Apple Intelligence logo and icon.

(Image: Apple)

2 min. read
This article was originally published in German and has been automatically translated.

Apple Intelligence was not trained with the free database The Pile, which contains subtitles of thousands of YouTube videos without asking their creators. The company announced this to the Apple blog 9to5Mac. The company had written in a scientific paper on its OpenELM series of high-efficiency models that the data set was being used. However, OpenELM is not part of the AI systems used by the company, including Apple Intelligence or other technology from the field of machine learning.

According to 9to5Mac, Apple said it developed OpenELM as a contribution to AI research and the advancement of open-source language models. At the time, the company described the technology as a "cutting-edge open language model". However, OpenELM was only developed for research purposes, not to operate any Apple intelligence functions. OpenELM is still available on Apple's AI research website.

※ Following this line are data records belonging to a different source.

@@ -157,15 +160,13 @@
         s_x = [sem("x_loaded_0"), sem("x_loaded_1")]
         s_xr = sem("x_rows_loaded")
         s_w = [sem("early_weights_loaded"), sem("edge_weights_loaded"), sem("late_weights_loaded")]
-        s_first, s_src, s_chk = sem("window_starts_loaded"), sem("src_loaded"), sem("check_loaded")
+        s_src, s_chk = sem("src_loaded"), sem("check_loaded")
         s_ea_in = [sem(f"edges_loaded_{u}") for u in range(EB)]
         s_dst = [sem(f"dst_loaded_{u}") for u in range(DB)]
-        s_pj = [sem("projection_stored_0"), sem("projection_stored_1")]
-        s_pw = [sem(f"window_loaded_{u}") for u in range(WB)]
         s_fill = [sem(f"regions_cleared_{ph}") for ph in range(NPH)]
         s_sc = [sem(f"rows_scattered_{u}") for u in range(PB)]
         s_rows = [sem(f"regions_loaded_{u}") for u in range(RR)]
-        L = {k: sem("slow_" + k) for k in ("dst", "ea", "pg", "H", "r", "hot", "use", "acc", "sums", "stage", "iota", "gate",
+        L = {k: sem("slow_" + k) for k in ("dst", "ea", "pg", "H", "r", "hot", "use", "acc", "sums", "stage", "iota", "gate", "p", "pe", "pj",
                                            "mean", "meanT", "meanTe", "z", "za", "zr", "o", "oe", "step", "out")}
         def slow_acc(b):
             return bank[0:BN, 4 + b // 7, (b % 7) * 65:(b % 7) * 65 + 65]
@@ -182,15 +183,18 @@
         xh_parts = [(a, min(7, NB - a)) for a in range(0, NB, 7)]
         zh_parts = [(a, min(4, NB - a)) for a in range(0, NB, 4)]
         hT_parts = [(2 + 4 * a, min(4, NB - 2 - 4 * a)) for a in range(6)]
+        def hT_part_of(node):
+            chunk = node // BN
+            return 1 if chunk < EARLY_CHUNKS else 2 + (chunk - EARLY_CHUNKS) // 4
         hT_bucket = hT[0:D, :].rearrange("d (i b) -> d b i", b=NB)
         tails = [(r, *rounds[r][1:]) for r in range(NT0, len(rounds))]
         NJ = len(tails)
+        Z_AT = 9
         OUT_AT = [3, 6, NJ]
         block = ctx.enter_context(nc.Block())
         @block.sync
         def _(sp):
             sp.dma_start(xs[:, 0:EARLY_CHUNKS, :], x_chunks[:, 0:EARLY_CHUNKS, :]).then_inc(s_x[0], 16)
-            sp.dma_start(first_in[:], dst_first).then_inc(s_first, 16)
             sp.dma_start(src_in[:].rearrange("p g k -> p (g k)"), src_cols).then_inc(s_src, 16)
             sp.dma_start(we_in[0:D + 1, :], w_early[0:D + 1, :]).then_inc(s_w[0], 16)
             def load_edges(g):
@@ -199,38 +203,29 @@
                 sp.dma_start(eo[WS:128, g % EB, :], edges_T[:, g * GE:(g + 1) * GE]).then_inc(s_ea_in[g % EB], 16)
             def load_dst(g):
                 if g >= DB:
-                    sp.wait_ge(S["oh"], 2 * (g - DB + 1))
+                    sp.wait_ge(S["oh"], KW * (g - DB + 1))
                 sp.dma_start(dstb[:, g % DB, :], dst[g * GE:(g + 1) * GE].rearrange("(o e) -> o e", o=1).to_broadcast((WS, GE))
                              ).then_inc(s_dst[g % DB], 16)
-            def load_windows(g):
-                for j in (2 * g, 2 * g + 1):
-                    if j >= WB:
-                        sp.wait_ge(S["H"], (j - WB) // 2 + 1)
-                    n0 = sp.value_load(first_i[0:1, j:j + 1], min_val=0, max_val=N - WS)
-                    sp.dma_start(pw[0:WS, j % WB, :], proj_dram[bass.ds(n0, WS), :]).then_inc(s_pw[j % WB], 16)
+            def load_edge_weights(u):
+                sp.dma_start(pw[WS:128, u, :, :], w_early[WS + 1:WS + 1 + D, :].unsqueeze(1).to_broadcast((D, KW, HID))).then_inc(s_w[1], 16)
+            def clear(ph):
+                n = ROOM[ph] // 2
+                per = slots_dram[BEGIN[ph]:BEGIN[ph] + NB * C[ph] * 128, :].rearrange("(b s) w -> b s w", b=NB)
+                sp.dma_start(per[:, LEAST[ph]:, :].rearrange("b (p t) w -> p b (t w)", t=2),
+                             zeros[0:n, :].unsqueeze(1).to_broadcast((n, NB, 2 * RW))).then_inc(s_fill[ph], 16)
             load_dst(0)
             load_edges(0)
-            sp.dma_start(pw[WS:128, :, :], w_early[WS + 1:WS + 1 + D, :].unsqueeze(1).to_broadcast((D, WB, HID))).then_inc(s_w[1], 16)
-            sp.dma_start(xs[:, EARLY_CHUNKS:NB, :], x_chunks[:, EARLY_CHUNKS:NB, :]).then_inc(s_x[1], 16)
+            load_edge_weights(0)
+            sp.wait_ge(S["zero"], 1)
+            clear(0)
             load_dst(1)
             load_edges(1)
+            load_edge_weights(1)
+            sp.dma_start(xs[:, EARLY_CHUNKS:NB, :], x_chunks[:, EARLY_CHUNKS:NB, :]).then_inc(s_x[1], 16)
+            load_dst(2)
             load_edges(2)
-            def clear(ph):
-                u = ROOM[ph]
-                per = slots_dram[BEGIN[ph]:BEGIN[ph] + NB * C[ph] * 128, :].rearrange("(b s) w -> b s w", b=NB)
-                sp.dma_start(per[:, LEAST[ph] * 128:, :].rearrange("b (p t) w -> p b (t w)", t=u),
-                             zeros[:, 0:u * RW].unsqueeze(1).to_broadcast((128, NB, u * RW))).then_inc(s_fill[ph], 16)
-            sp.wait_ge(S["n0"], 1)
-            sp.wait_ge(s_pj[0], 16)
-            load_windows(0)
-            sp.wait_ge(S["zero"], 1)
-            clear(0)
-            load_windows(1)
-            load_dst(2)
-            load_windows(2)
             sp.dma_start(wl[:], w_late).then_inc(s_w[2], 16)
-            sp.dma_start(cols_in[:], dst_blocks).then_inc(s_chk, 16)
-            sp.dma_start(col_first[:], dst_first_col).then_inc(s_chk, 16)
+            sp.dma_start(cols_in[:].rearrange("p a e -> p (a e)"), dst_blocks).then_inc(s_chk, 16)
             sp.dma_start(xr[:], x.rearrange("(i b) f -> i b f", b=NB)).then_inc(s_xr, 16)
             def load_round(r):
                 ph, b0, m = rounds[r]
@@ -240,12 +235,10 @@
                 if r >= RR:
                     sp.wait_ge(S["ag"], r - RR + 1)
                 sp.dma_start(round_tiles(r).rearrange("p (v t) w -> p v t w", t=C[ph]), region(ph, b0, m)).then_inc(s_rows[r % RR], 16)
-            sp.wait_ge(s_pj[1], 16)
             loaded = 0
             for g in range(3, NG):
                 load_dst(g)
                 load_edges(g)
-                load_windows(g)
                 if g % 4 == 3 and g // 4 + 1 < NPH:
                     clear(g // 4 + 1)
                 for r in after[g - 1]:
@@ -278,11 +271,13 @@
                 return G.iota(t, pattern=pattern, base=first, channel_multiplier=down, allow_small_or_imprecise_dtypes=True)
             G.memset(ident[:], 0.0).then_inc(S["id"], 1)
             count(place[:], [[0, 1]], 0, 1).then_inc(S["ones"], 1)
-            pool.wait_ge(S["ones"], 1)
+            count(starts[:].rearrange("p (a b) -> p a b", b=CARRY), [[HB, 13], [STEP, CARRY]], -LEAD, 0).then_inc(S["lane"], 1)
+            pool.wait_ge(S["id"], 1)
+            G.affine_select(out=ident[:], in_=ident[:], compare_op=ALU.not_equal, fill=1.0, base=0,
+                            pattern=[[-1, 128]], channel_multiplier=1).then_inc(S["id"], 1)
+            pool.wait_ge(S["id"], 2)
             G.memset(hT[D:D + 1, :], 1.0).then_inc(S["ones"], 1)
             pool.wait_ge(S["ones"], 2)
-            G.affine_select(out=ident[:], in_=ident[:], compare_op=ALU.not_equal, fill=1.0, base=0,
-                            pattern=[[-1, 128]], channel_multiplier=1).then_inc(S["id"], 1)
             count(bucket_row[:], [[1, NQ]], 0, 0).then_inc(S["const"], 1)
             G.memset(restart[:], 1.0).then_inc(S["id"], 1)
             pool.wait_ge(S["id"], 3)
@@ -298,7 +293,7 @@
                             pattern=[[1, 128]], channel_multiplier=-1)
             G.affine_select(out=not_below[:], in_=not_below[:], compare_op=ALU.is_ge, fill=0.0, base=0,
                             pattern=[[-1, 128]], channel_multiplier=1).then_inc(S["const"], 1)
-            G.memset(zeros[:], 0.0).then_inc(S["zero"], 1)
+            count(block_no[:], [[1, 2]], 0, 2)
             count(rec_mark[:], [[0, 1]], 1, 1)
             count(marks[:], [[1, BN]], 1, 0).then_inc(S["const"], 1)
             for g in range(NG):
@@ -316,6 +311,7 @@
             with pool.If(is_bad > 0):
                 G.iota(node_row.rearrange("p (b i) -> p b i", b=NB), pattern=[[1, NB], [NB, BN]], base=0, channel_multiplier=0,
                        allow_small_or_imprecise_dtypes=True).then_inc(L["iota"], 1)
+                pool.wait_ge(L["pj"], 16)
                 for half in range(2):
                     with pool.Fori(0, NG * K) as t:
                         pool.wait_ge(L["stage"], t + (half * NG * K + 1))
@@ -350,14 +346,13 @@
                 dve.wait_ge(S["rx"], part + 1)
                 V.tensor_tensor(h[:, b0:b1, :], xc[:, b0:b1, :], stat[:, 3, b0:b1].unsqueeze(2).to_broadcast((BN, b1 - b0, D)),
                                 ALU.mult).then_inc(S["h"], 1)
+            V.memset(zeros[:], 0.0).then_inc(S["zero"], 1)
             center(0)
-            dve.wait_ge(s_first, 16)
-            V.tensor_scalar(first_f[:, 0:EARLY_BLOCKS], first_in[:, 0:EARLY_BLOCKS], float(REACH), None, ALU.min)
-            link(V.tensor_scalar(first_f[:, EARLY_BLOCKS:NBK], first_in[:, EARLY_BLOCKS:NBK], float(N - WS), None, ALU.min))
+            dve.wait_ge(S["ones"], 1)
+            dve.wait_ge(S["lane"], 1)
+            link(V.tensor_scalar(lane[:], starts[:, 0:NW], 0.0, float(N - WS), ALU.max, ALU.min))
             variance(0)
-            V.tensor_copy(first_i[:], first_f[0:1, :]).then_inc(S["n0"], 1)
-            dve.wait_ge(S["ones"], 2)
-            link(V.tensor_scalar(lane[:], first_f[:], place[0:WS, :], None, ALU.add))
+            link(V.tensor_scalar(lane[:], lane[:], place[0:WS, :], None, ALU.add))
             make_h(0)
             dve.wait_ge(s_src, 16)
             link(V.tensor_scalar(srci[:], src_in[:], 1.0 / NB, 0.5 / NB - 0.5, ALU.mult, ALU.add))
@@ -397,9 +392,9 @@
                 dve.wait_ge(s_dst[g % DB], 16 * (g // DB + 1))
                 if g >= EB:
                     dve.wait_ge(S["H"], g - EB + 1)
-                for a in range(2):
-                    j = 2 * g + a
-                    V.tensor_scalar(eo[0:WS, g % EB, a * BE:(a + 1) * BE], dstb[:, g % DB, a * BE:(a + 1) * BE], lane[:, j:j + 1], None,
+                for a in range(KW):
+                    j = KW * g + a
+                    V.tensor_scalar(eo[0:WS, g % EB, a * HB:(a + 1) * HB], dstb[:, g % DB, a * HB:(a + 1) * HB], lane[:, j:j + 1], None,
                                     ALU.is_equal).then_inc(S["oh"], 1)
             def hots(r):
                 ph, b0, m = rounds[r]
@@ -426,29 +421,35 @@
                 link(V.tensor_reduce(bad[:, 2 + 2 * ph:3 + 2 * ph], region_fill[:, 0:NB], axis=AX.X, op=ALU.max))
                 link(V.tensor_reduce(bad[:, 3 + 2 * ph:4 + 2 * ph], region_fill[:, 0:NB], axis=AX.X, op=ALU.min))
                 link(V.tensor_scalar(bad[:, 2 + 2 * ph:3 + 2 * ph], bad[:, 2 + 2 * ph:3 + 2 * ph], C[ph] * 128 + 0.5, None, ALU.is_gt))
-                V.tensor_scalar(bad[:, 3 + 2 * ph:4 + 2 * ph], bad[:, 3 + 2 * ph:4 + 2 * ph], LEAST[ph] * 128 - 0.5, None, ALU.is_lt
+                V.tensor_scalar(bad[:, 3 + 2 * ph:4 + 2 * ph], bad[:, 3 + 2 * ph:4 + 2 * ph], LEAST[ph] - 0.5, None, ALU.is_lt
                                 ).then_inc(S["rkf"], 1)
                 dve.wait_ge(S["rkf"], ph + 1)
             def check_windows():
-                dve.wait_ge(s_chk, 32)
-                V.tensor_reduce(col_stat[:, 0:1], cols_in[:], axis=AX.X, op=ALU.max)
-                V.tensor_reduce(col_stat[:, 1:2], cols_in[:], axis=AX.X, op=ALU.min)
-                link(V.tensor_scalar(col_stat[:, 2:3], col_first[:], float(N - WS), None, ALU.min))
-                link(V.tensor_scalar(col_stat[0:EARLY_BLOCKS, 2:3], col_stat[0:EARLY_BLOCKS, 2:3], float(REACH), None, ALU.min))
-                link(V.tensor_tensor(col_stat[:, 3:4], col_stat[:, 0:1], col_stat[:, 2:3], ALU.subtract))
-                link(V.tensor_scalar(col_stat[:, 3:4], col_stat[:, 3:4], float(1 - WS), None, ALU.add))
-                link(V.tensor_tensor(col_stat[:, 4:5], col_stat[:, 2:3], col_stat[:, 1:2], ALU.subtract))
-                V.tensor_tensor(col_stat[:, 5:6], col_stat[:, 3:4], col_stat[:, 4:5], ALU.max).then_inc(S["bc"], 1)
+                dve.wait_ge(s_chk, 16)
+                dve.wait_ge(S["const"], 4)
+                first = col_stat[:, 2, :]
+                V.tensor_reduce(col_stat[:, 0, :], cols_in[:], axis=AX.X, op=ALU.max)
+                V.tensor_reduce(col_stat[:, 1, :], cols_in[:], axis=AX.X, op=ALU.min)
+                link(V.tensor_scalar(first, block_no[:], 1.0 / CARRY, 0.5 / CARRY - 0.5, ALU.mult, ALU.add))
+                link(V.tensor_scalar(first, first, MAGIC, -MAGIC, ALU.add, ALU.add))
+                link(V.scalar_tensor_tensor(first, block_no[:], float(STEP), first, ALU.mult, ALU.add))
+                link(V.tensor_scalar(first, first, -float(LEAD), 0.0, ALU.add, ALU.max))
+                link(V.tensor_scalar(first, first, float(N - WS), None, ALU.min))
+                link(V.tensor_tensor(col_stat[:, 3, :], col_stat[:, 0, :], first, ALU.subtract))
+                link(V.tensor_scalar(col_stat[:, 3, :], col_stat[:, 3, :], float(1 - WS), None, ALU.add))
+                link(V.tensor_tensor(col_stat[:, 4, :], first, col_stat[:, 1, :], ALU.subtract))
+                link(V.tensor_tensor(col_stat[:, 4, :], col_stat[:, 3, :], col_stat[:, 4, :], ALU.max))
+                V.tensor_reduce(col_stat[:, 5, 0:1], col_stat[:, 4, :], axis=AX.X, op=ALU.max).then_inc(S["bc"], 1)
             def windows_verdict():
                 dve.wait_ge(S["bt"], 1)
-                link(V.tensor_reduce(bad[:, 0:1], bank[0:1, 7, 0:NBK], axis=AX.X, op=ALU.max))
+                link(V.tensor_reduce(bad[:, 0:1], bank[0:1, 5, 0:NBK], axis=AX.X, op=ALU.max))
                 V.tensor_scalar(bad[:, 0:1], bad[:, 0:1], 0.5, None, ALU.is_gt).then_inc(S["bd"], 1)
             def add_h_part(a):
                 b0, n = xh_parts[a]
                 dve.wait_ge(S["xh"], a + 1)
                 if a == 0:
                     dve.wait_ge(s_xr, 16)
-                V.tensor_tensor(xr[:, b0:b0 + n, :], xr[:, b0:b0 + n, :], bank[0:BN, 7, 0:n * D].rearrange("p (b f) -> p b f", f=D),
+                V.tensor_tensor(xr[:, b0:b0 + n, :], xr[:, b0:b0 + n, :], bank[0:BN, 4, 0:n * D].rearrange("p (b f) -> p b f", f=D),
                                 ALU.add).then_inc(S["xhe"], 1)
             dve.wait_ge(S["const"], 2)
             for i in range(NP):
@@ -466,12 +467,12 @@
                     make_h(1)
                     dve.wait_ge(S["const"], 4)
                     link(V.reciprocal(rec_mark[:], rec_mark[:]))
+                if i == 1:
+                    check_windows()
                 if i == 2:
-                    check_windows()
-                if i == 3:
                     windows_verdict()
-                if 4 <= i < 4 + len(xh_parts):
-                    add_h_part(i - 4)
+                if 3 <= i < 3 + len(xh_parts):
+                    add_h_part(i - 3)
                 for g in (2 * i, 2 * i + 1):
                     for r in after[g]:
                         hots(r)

Criticism of the training data set "The Pile", which originates from the non-proift organization EleutherAI, was raised in a report by The Proof, according to which other large companies such as Nvidia, Anthropic and Salesforce also use the information. "The Pile" is said to have been fed with subtitles from 170,000 YouTube videos, among other things. There is said to have been no authorization for this.

It is still not clear exactly which and how much training data Apple uses for Apple Intelligence. The company only states that it uses "licensed content, including data that improves specific functions". However, there is also data that Apple itself seems to have obtained from the public internet with its web crawler.

To opt out, website operators must instruct the special "Applebot-Extended" to ignore their own content. The crawling of websites by the AppleBot (which is not used for AI purposes, but for other services) remains in place even when opting out if it is not simultaneously rejected in the "robots.txt" file, the company writes on Apple.com. It is also known that the company does not include personal user data or "user interactions" in the training. There are also filters for credit card data or "obscenity" plus low-quality content - although it is unclear how these are excluded.